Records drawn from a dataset
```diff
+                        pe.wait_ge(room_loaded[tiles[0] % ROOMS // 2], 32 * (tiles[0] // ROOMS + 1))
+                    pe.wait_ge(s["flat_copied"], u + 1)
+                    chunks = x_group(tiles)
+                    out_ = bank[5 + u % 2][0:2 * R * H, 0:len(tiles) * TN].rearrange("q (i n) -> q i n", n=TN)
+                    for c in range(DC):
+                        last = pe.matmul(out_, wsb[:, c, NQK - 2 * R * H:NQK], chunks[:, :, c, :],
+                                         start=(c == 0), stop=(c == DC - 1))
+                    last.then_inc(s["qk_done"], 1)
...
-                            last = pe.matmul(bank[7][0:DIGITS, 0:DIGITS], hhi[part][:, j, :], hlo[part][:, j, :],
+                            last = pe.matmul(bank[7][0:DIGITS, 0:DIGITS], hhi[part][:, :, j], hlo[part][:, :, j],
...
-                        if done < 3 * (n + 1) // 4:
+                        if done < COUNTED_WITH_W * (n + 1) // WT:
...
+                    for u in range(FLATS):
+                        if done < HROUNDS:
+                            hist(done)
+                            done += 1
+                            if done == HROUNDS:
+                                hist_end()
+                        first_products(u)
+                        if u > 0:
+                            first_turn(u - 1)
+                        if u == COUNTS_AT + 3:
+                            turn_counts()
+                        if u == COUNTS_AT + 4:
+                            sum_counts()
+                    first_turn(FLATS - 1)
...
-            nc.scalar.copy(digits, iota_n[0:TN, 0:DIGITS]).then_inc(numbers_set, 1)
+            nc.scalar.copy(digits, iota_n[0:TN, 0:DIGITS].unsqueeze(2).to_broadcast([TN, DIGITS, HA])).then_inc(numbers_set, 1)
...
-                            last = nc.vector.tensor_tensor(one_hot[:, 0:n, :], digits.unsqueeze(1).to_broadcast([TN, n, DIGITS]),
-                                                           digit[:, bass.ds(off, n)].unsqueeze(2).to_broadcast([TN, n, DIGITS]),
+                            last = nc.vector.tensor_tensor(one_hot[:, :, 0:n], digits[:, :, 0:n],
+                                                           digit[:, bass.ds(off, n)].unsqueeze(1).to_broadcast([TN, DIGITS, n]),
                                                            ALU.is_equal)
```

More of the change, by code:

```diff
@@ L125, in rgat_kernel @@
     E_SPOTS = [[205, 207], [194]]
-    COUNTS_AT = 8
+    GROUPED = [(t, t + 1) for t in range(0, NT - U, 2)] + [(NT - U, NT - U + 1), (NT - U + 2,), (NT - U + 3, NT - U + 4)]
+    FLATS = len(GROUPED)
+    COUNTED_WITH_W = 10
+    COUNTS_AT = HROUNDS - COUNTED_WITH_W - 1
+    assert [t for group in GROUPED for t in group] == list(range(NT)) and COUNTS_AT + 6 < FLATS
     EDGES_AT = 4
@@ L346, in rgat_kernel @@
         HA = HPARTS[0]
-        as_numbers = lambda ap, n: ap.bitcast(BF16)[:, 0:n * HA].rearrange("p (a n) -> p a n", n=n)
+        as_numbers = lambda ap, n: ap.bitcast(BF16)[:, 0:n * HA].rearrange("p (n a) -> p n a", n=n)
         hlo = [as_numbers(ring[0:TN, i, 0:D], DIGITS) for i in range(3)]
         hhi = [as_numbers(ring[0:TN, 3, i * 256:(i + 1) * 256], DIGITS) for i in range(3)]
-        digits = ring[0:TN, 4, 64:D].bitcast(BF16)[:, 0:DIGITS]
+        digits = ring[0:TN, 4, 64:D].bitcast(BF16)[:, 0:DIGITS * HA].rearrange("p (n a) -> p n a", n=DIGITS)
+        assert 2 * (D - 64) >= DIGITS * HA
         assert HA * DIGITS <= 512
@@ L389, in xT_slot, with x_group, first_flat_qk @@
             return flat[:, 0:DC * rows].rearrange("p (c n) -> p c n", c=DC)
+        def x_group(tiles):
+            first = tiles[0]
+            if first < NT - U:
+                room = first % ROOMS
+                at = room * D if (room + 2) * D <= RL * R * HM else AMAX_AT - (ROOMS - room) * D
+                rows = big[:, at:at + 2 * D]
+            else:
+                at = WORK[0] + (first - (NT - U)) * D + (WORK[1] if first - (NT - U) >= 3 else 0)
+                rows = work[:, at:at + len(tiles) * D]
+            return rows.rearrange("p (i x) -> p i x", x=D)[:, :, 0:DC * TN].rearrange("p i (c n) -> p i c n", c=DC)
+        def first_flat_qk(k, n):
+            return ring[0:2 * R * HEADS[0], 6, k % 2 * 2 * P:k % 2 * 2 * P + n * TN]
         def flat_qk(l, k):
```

• _WHAT IS EXPECTED_
Output the records above in their entirety, exactly.

• _RESULT OF THE EXERCISE_
```diff
+                        pe.wait_ge(room_loaded[tiles[0] % ROOMS // 2], 32 * (tiles[0] // ROOMS + 1))
+                    pe.wait_ge(s["flat_copied"], u + 1)
+                    chunks = x_group(tiles)
+                    out_ = bank[5 + u % 2][0:2 * R * H, 0:len(tiles) * TN].rearrange("q (i n) -> q i n", n=TN)
+                    for c in range(DC):
+                        last = pe.matmul(out_, wsb[:, c, NQK - 2 * R * H:NQK], chunks[:, :, c, :],
+                                         start=(c == 0), stop=(c == DC - 1))
+                    last.then_inc(s["qk_done"], 1)
...
-                            last = pe.matmul(bank[7][0:DIGITS, 0:DIGITS], hhi[part][:, j, :], hlo[part][:, j, :],
+                            last = pe.matmul(bank[7][0:DIGITS, 0:DIGITS], hhi[part][:, :, j], hlo[part][:, :, j],
...
-                        if done < 3 * (n + 1) // 4:
+                        if done < COUNTED_WITH_W * (n + 1) // WT:
...
+                    for u in range(FLATS):
+                        if done < HROUNDS:
+                            hist(done)
+                            done += 1
+                            if done == HROUNDS:
+                                hist_end()
+                        first_products(u)
+                        if u > 0:
+                            first_turn(u - 1)
+                        if u == COUNTS_AT + 3:
+                            turn_counts()
+                        if u == COUNTS_AT + 4:
+                            sum_counts()
+                    first_turn(FLATS - 1)
...
-            nc.scalar.copy(digits, iota_n[0:TN, 0:DIGITS]).then_inc(numbers_set, 1)
+            nc.scalar.copy(digits, iota_n[0:TN, 0:DIGITS].unsqueeze(2).to_broadcast([TN, DIGITS, HA])).then_inc(numbers_set, 1)
...
-                            last = nc.vector.tensor_tensor(one_hot[:, 0:n, :], digits.unsqueeze(1).to_broadcast([TN, n, DIGITS]),
-                                                           digit[:, bass.ds(off, n)].unsqueeze(2).to_broadcast([TN, n, DIGITS]),
+                            last = nc.vector.tensor_tensor(one_hot[:, :, 0:n], digits[:, :, 0:n],
+                                                           digit[:, bass.ds(off, n)].unsqueeze(1).to_broadcast([TN, DIGITS, n]),
                                                            ALU.is_equal)
```

More of the change, by code:

```diff
@@ L125, in rgat_kernel @@
     E_SPOTS = [[205, 207], [194]]
-    COUNTS_AT = 8
+    GROUPED = [(t, t + 1) for t in range(0, NT - U, 2)] + [(NT - U, NT - U + 1), (NT - U + 2,), (NT - U + 3, NT - U + 4)]
+    FLATS = len(GROUPED)
+    COUNTED_WITH_W = 10
+    COUNTS_AT = HROUNDS - COUNTED_WITH_W - 1
+    assert [t for group in GROUPED for t in group] == list(range(NT)) and COUNTS_AT + 6 < FLATS
     EDGES_AT = 4
@@ L346, in rgat_kernel @@
         HA = HPARTS[0]
-        as_numbers = lambda ap, n: ap.bitcast(BF16)[:, 0:n * HA].rearrange("p (a n) -> p a n", n=n)
+        as_numbers = lambda ap, n: ap.bitcast(BF16)[:, 0:n * HA].rearrange("p (n a) -> p n a", n=n)
         hlo = [as_numbers(ring[0:TN, i, 0:D], DIGITS) for i in range(3)]
         hhi = [as_numbers(ring[0:TN, 3, i * 256:(i + 1) * 256], DIGITS) for i in range(3)]
-        digits = ring[0:TN, 4, 64:D].bitcast(BF16)[:, 0:DIGITS]
+        digits = ring[0:TN, 4, 64:D].bitcast(BF16)[:, 0:DIGITS * HA].rearrange("p (n a) -> p n a", n=DIGITS)
+        assert 2 * (D - 64) >= DIGITS * HA
         assert HA * DIGITS <= 512
@@ L389, in xT_slot, with x_group, first_flat_qk @@
             return flat[:, 0:DC * rows].rearrange("p (c n) -> p c n", c=DC)
+        def x_group(tiles):
+            first = tiles[0]
+            if first < NT - U:
+                room = first % ROOMS
+                at = room * D if (room + 2) * D <= RL * R * HM else AMAX_AT - (ROOMS - room) * D
+                rows = big[:, at:at + 2 * D]
+            else:
+                at = WORK[0] + (first - (NT - U)) * D + (WORK[1] if first - (NT - U) >= 3 else 0)
+                rows = work[:, at:at + len(tiles) * D]
+            return rows.rearrange("p (i x) -> p i x", x=D)[:, :, 0:DC * TN].rearrange("p i (c n) -> p i c n", c=DC)
+        def first_flat_qk(k, n):
+            return ring[0:2 * R * HEADS[0], 6, k % 2 * 2 * P:k % 2 * 2 * P + n * TN]
         def flat_qk(l, k):
```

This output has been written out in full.